**Prompt**
Among the records that follow, set down only the lines from the one containing "without the shuffle.**" to the one containing "- With tiles", both included, exactly.

● ● ● ● ● ● ●

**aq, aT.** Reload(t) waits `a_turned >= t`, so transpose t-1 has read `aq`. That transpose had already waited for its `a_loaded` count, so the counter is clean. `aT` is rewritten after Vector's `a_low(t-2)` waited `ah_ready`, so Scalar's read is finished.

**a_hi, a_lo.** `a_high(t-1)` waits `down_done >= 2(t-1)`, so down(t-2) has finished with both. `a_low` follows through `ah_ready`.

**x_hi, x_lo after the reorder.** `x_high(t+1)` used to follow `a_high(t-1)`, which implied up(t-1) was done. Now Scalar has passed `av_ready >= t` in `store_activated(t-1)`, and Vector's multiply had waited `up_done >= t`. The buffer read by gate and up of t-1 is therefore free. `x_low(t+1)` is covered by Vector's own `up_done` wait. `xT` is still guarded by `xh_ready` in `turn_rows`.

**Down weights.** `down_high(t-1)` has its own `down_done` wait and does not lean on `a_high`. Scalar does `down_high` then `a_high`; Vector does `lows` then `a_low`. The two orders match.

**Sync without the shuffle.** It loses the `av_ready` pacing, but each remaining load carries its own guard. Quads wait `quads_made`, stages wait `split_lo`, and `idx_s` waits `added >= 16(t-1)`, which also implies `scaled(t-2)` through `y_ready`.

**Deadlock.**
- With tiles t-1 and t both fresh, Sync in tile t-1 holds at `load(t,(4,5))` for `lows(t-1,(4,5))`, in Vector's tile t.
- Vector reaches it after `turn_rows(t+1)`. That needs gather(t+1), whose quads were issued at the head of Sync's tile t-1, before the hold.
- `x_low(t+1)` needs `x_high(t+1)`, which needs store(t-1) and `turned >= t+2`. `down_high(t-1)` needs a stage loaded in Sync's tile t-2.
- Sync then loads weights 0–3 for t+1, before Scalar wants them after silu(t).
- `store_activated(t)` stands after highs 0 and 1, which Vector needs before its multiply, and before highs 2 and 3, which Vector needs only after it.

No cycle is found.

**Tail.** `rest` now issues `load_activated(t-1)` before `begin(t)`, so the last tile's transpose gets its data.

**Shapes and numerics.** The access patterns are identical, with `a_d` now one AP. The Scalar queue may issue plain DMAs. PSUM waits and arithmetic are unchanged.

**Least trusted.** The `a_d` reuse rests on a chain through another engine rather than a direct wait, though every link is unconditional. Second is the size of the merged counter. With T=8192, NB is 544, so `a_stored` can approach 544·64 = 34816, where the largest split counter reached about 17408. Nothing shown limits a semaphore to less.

● ● ● ● ● ● ●

**Output below**
**Sync without the shuffle.** It loses the `av_ready` pacing, but each remaining load carries its own guard. Quads wait `quads_made`, stages wait `split_lo`, and `idx_s` waits `added >= 16(t-1)`, which also implies `scaled(t-2)` through `y_ready`.

**Deadlock.**
- With tiles t-1 and t both fresh, Sync in tile t-1 holds at `load(t,(4,5))` for `lows(t-1,(4,5))`, in Vector's tile t.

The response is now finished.